What you need to do: Your answer must consist of exactly the lines below, starting with the line with "ring 6 (PB6/7)." and going on through the line with "2. Can the early", and nothing else.

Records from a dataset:
○ ○ ○ ○ ○
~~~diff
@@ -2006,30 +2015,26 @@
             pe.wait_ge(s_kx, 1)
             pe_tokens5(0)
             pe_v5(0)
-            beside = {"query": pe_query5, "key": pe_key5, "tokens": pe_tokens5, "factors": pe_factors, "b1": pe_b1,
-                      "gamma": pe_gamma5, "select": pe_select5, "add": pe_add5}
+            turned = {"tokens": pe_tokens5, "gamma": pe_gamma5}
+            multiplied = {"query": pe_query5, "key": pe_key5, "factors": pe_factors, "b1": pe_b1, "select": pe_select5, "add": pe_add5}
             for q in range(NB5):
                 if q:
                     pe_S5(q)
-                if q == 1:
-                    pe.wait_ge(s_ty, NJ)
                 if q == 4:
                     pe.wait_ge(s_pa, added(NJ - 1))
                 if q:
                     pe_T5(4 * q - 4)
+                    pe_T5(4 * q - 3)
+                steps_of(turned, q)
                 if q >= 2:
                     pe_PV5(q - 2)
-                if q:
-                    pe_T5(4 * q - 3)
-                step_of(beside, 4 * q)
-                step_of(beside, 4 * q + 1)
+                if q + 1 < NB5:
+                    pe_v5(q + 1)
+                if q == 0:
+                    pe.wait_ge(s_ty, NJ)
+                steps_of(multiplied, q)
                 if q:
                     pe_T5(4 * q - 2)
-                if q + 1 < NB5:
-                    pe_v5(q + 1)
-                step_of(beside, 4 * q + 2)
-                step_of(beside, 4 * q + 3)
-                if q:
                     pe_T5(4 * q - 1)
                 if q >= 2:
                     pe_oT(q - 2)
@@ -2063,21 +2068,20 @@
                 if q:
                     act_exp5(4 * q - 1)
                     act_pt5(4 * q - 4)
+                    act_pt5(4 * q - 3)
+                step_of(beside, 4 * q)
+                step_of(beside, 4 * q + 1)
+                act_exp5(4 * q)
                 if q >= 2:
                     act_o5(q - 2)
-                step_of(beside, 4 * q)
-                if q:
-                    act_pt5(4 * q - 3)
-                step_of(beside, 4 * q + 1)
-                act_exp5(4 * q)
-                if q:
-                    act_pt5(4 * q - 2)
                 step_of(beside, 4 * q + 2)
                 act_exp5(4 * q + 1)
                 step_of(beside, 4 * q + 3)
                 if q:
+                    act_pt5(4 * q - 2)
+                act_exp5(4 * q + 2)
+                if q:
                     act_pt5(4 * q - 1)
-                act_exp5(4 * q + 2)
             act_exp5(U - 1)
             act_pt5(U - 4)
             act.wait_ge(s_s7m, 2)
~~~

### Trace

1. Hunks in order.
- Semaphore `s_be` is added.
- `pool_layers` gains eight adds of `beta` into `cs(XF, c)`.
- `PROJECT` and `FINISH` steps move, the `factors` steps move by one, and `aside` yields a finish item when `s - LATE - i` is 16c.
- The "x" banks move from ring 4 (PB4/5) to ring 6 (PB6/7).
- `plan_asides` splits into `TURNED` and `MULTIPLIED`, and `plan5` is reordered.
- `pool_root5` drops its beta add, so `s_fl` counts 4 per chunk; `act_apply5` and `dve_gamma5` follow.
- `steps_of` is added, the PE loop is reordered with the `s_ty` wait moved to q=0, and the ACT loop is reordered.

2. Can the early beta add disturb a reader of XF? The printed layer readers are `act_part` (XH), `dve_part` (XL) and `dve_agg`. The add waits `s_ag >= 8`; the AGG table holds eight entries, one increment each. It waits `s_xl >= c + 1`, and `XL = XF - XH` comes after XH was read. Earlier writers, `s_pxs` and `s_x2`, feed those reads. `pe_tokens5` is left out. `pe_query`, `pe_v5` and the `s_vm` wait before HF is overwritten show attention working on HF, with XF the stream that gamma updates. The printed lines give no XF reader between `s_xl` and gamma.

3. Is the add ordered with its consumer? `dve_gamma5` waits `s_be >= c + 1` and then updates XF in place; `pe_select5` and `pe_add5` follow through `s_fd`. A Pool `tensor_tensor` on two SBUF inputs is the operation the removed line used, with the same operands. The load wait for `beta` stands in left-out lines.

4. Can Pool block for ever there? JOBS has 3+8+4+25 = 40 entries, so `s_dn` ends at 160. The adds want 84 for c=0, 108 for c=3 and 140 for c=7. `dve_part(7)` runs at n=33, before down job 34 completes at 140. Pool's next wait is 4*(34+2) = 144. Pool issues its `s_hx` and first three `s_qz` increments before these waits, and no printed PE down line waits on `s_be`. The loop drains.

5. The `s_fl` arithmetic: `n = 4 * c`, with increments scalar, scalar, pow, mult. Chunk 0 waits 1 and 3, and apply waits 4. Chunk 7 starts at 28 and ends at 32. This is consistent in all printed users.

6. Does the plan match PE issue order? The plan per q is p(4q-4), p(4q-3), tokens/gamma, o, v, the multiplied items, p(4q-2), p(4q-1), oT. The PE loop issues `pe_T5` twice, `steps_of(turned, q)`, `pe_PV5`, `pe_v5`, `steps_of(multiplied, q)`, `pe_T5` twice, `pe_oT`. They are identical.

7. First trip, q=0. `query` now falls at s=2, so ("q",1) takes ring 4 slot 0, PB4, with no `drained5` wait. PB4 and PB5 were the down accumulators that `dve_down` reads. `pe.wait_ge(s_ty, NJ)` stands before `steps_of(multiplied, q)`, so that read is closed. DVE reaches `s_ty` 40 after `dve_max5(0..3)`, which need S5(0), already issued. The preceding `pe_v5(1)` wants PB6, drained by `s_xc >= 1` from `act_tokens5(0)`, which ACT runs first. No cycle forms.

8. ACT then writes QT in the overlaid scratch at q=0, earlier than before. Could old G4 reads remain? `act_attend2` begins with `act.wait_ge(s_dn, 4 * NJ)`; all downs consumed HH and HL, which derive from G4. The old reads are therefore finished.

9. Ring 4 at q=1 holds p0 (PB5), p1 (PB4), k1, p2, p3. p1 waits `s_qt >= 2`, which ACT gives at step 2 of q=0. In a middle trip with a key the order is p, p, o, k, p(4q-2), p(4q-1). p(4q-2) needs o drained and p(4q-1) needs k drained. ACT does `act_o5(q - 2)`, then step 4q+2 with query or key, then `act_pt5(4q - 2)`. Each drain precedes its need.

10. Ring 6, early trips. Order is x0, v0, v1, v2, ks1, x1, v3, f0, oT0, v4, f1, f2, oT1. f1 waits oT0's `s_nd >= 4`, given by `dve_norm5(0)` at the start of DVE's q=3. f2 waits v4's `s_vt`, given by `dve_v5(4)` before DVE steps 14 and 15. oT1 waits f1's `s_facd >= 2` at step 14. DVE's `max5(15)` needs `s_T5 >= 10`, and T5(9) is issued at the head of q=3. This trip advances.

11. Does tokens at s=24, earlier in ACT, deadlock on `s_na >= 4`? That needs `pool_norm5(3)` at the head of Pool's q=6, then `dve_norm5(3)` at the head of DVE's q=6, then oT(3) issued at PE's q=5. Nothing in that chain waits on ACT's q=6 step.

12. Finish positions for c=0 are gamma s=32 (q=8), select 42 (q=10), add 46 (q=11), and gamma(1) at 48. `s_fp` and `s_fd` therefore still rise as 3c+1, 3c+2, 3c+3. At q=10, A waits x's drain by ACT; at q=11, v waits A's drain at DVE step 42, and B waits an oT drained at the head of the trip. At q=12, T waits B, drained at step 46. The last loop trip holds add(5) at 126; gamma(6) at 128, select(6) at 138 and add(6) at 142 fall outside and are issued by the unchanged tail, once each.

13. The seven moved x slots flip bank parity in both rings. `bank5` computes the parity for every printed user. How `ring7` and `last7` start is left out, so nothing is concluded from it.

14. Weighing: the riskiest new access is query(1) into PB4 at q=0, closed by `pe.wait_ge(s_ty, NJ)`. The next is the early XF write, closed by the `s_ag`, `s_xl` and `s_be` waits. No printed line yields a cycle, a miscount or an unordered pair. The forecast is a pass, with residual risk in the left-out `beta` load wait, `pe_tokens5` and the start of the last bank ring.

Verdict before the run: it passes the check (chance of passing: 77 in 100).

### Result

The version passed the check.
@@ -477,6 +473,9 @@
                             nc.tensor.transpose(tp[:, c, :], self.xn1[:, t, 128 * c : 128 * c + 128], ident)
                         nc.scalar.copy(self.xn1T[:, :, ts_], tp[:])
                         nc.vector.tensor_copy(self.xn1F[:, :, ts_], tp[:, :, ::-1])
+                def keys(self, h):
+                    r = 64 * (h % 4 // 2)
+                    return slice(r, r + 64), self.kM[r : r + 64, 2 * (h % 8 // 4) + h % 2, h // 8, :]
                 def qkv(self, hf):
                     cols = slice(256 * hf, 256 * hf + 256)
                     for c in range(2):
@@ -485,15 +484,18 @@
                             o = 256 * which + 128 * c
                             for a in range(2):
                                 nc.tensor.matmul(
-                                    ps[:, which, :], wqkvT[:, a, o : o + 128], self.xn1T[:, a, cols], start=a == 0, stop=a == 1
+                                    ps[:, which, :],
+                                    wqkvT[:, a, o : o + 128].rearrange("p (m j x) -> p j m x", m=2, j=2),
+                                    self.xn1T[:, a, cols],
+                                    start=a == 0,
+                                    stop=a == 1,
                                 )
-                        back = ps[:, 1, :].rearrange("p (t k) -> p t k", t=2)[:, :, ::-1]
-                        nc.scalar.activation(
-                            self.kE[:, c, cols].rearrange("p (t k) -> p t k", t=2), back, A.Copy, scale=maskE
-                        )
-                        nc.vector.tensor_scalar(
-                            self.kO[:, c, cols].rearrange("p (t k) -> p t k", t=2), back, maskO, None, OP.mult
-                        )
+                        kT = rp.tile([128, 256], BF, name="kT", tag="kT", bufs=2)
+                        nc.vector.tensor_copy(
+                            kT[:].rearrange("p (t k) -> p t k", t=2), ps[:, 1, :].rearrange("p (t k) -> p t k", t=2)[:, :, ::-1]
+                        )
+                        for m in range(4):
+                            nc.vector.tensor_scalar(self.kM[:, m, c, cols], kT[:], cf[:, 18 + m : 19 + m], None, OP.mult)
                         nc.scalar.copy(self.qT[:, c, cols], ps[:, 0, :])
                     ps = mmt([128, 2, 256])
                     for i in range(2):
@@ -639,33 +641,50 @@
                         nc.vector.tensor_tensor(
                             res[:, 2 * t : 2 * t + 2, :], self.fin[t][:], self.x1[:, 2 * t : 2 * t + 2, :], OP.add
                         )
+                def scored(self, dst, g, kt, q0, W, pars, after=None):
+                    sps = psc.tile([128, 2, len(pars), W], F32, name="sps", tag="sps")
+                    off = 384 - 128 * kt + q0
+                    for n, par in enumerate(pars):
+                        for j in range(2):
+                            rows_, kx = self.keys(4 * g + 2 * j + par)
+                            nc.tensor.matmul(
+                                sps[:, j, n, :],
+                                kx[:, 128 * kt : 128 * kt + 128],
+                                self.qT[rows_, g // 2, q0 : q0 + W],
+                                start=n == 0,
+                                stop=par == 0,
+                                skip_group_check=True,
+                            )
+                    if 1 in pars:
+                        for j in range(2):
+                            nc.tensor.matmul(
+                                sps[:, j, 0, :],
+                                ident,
○ ○ ○ ○ ○
Solution for this task:
- The "x" banks move from ring 4 (PB4/5) to ring 6 (PB6/7).
- `plan_asides` splits into `TURNED` and `MULTIPLIED`, and `plan5` is reordered.
- `pool_root5` drops its beta add, so `s_fl` counts 4 per chunk; `act_apply5` and `dve_gamma5` follow.
- `steps_of` is added, the PE loop is reordered with the `s_ty` wait moved to q=0, and the ACT loop is reordered.

2. Can the early beta add disturb a reader of XF? The printed layer readers are `act_part` (XH), `dve_part` (XL) and `dve_agg`. The add waits `s_ag >= 8`; the AGG table holds eight entries, one increment each. It waits `s_xl >= c + 1`, and `XL = XF - XH` comes after XH was read. Earlier writers, `s_pxs` and `s_x2`, feed those reads. `pe_tokens5` is left out. `pe_query`, `pe_v5` and the `s_vm` wait before HF is overwritten show attention working on HF, with XF the stream that gamma updates. The printed lines give no XF reader between `s_xl` and gamma.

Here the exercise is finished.